FelixKrueger commented 5 years ago

Hi @fjames003,

Thanks for your work on this yesterday. I have cloned your version and ran a few tests with it. Using pigz one can indeed achieve a nice level of speed-up, so it is probably really a worthwhile exercise.

As it stands, your version is not working on our side because both tests for the version of Python and pigz are not doing what they need to be doing (e.g.: on our cluster, the command python will always run Python 2, and python3 will run Python 3).

I will nevertheless merge your version, and attempt to solve the remaining issues this afternoon. Thanks again! Felix

FelixKrueger commented 5 years ago

Hi Frankie,

I have tried to get the multi-core support so that it also works on our our cluster, and also for single-end files. I still need to do some testing but overall I am quite happy with its performance.

Would you mind cloning the latest dev version and letting me know if it also works in your hands?

Thanks, Felix

fjames003 commented 5 years ago

Hi @FelixKrueger,

I like your idea of grabbing the shebang from the top of the cutadapt executable and using that to get the version! I will go ahead and clone the dev version and give it a test on our machine and let you know how it goes.

Thanks Frankie

radlinsky commented 5 years ago

@FelixKrueger @fjames003 what was the verdict? (scoots to edge of my seat)

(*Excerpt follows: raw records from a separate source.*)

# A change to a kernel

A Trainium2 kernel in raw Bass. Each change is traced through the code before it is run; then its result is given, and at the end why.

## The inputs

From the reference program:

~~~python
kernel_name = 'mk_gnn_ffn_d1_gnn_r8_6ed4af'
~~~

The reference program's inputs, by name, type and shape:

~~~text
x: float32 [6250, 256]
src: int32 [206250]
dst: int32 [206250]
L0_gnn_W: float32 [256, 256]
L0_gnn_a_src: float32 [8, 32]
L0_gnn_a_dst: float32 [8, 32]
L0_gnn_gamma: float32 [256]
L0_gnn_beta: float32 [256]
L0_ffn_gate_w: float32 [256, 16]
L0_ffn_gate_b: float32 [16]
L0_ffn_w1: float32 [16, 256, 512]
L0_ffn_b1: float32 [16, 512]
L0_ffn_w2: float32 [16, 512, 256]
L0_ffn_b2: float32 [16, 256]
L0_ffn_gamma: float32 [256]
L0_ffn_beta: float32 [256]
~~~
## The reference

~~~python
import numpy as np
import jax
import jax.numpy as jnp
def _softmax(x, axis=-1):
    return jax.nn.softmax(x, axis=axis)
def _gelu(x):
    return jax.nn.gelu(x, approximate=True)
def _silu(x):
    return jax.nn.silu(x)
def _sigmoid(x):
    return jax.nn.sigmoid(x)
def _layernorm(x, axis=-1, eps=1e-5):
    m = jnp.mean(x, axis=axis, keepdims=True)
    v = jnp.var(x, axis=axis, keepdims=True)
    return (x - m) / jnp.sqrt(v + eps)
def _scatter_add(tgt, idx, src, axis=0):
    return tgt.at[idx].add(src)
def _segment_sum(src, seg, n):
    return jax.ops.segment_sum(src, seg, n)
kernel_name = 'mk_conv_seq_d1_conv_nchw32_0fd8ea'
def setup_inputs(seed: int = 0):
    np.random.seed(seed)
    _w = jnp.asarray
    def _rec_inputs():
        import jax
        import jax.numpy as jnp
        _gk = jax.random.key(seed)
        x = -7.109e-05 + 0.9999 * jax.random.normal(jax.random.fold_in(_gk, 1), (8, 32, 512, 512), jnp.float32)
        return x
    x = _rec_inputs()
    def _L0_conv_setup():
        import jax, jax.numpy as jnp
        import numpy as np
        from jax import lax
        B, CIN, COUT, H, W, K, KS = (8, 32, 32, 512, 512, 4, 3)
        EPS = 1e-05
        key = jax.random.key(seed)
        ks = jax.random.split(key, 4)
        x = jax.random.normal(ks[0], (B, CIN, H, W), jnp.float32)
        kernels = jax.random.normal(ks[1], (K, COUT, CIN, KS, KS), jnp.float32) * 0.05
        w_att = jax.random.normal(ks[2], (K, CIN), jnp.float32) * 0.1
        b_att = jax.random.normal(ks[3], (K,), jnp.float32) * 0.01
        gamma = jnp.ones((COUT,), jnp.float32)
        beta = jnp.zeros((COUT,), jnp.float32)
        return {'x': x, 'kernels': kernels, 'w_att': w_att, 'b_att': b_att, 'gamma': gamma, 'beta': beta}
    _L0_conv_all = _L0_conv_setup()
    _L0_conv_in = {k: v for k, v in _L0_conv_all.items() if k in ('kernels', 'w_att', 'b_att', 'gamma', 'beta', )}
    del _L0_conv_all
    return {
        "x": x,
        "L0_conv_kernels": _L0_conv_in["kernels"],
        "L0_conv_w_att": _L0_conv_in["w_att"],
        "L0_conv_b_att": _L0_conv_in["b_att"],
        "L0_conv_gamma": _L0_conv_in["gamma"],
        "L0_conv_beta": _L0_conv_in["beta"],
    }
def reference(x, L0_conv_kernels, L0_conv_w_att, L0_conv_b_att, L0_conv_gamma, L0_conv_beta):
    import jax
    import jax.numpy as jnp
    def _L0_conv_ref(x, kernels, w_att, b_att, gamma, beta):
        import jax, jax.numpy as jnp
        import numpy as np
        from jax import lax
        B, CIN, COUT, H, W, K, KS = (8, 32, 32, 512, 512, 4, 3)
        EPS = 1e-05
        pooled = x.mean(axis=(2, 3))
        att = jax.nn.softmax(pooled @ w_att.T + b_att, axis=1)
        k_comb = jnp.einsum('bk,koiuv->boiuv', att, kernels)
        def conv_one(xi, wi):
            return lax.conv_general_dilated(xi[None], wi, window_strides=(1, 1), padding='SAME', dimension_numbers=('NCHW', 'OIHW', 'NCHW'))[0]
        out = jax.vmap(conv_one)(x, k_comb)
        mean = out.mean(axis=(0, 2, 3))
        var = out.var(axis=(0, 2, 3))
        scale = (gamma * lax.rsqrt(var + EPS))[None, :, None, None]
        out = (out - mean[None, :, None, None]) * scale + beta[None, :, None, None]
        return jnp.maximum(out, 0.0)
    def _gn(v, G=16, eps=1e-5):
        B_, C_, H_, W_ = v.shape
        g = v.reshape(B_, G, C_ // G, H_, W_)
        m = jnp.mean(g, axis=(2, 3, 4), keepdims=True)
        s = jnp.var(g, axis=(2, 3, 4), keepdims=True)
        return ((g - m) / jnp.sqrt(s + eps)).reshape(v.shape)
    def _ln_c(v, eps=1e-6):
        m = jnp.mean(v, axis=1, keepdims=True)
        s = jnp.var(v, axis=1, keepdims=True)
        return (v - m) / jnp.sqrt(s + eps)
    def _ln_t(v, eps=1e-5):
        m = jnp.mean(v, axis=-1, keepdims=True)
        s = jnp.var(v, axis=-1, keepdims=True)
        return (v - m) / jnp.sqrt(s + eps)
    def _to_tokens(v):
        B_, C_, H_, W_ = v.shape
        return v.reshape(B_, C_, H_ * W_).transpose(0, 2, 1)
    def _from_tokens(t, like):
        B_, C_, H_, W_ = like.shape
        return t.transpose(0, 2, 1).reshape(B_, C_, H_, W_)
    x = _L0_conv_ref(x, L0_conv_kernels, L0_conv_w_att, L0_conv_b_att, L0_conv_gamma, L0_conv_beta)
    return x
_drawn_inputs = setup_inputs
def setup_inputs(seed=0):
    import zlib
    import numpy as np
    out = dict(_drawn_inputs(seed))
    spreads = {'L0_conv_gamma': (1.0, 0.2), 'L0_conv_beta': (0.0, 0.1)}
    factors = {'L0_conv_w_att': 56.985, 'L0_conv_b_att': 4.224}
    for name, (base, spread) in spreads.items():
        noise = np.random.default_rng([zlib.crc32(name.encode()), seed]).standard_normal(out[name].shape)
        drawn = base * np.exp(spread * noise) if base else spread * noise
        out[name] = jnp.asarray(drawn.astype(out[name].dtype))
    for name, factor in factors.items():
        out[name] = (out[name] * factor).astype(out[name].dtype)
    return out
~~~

FelixKrueger commented 5 years ago

Hmm let me see. It works? It is fast(er)?

If you want it to also deal well with Cutadapt versions from 2011, I would suggest you get the current dev version (v0.6.1_dev).

fjames003 commented 5 years ago

@FelixKrueger, don't you love having to handle people who are using 8 year old versions of cutadapt?

@radlinsky, The verdict was that the multicore support increased the performance quite a bit. If you are running on a machine with multiple cores or a cluster, I would definitely take advantage of this. Just make sure you have pigz installed otherwise gzip will be a huge bottleneck, and I would update to the latest cutadapt as they have made some substantial improvements over the years.